(a) Start with the equation \(\log_3(2x + 1) = 1 + 2\log_3(x - 1)\).

Using the law of logarithms, \(2\log_3(x - 1) = \log_3((x - 1)^2)\).

Thus, the equation becomes \(\log_3(2x + 1) = \log_3(3) + \log_3((x - 1)^2)\).

This simplifies to \(\log_3(2x + 1) = \log_3(3(x - 1)^2)\).

Equating the arguments gives \(2x + 1 = 3(x - 1)^2\).

Expanding \(3(x - 1)^2\) gives \(3(x^2 - 2x + 1) = 3x^2 - 6x + 3\).

Thus, \(2x + 1 = 3x^2 - 6x + 3\).

Rearranging gives \(3x^2 - 8x + 2 = 0\).

(b) Use the quadratic equation from part (a) to solve for \(y\):

\(3(2y)^2 - 8(2y) + 2 = 0\) simplifies to \(12y^2 - 16y + 2 = 0\).

Divide through by 2: \(6y^2 - 8y + 1 = 0\).

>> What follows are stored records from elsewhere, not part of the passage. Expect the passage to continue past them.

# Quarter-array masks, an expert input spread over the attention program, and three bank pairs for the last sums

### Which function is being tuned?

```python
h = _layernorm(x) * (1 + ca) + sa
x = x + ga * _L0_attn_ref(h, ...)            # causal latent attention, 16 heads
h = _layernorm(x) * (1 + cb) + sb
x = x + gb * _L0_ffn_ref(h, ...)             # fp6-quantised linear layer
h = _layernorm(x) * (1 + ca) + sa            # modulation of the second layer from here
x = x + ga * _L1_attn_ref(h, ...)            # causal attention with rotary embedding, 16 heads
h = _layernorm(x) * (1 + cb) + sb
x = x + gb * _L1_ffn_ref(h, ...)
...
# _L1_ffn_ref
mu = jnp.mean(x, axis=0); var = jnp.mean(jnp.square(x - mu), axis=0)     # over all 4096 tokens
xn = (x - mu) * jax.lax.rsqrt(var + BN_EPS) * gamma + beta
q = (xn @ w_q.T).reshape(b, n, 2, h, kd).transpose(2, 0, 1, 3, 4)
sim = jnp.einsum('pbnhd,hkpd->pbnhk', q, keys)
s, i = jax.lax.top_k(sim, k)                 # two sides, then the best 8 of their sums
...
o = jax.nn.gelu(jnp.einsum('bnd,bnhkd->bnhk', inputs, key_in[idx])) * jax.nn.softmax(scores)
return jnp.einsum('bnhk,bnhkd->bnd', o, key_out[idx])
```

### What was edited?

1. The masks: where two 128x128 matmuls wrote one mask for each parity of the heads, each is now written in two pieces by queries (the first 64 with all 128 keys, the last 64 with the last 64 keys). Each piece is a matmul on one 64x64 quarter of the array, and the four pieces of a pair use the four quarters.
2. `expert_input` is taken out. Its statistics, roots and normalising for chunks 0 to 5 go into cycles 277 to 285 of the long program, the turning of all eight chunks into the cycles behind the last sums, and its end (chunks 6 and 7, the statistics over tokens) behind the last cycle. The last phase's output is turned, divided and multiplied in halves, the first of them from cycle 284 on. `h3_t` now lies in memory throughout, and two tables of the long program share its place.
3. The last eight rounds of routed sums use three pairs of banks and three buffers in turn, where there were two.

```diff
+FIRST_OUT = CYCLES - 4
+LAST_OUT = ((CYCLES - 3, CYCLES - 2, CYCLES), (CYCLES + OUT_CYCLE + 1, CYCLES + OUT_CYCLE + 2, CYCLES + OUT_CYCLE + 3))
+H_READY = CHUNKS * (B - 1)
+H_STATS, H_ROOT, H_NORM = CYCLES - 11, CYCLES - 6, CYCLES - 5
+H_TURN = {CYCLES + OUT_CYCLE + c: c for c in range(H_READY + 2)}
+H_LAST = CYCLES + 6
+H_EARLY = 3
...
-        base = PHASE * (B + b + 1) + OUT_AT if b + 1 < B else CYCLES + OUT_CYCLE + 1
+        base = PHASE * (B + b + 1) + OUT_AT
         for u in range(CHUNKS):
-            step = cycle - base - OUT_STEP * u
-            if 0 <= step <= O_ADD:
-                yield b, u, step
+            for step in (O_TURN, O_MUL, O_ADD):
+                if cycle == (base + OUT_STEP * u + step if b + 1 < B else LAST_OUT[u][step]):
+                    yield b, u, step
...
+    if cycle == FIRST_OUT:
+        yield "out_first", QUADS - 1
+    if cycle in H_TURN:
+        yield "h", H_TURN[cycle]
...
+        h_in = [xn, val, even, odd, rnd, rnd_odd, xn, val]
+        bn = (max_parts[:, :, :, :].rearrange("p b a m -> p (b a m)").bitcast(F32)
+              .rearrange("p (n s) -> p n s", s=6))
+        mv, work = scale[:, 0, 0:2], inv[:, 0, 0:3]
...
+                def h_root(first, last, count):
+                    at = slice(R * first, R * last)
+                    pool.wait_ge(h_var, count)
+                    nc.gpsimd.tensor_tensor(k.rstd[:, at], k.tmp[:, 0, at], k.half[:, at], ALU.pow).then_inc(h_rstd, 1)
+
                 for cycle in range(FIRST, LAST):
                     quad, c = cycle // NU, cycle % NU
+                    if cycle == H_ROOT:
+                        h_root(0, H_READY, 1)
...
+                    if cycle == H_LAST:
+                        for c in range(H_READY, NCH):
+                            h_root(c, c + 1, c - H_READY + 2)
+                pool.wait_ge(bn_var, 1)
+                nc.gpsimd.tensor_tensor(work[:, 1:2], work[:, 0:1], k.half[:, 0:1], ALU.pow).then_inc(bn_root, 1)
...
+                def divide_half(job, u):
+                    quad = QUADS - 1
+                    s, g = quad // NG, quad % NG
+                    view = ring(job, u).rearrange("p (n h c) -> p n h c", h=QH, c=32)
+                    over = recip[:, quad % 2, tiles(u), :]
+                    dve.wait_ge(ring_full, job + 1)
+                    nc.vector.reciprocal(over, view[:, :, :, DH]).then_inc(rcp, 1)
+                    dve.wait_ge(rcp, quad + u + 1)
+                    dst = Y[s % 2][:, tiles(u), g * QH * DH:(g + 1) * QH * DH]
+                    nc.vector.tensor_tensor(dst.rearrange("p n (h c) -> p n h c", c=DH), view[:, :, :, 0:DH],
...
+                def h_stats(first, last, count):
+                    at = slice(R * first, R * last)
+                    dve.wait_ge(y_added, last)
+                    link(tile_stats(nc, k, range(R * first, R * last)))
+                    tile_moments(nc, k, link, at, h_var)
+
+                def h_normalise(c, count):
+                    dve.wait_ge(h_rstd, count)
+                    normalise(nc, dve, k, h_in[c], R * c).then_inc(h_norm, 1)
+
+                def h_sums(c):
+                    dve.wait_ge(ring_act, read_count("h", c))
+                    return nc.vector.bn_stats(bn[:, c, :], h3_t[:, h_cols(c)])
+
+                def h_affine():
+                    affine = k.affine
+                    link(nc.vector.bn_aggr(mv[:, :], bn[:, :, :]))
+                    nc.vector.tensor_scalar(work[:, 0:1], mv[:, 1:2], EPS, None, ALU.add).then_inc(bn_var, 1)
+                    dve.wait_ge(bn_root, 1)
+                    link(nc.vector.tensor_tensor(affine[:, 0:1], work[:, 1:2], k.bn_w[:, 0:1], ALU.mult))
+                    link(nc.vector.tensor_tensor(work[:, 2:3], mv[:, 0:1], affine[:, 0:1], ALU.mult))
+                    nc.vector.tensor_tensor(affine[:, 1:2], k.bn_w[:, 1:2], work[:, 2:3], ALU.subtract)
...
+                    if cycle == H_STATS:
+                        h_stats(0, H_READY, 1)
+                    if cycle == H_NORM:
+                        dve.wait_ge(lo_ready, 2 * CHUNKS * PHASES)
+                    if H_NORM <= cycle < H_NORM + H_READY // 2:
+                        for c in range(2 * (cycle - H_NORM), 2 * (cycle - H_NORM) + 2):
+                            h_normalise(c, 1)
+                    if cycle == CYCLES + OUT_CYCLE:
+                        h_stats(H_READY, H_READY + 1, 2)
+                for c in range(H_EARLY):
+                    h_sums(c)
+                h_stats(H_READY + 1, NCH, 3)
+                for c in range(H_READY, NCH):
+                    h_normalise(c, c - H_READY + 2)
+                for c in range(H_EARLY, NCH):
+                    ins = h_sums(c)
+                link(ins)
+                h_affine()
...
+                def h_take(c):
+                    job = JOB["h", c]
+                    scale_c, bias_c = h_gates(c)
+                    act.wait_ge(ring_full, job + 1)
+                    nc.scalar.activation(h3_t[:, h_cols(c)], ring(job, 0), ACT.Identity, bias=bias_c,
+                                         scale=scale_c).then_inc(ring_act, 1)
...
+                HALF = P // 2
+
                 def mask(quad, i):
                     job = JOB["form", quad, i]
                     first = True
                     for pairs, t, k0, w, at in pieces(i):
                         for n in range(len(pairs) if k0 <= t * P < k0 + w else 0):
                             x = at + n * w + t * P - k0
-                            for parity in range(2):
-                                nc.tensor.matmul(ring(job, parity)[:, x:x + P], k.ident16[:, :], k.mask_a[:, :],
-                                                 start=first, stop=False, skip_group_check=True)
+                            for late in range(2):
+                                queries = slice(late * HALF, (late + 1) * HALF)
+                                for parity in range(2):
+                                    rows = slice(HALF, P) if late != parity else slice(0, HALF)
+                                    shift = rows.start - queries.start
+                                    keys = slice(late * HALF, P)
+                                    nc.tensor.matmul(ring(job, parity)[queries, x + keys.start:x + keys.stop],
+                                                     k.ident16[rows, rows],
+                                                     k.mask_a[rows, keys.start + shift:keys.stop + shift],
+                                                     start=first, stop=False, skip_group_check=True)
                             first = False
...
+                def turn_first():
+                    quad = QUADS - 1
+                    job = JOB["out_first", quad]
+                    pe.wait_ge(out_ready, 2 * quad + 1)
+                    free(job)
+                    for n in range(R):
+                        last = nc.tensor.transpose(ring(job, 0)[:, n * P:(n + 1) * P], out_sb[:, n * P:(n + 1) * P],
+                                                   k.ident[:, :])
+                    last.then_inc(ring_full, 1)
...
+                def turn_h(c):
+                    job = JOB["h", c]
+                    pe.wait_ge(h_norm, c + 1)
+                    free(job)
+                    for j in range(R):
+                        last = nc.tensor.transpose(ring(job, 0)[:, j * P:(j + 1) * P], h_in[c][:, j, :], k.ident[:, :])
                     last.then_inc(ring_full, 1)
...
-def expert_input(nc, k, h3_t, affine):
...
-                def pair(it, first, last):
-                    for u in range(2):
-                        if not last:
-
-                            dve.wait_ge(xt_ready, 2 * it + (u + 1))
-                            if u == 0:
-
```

Using the quadratic formula \(y = \frac{-b \pm \sqrt{b^2 - 4ac}}{2a}\), where \(a = 6, b = -8, c = 1\).

\(y = \frac{8 \pm \sqrt{(-8)^2 - 4 \cdot 6 \cdot 1}}{12}\).

\(y = \frac{8 \pm \sqrt{64 - 24}}{12}\).

\(y = \frac{8 \pm \sqrt{40}}{12}\).

\(y = \frac{8 \pm 2\sqrt{10}}{12}\).

\(y = \frac{4 \pm \sqrt{10}}{6}\).

Calculating gives \(y \approx 1.19\) (to 2 decimal places).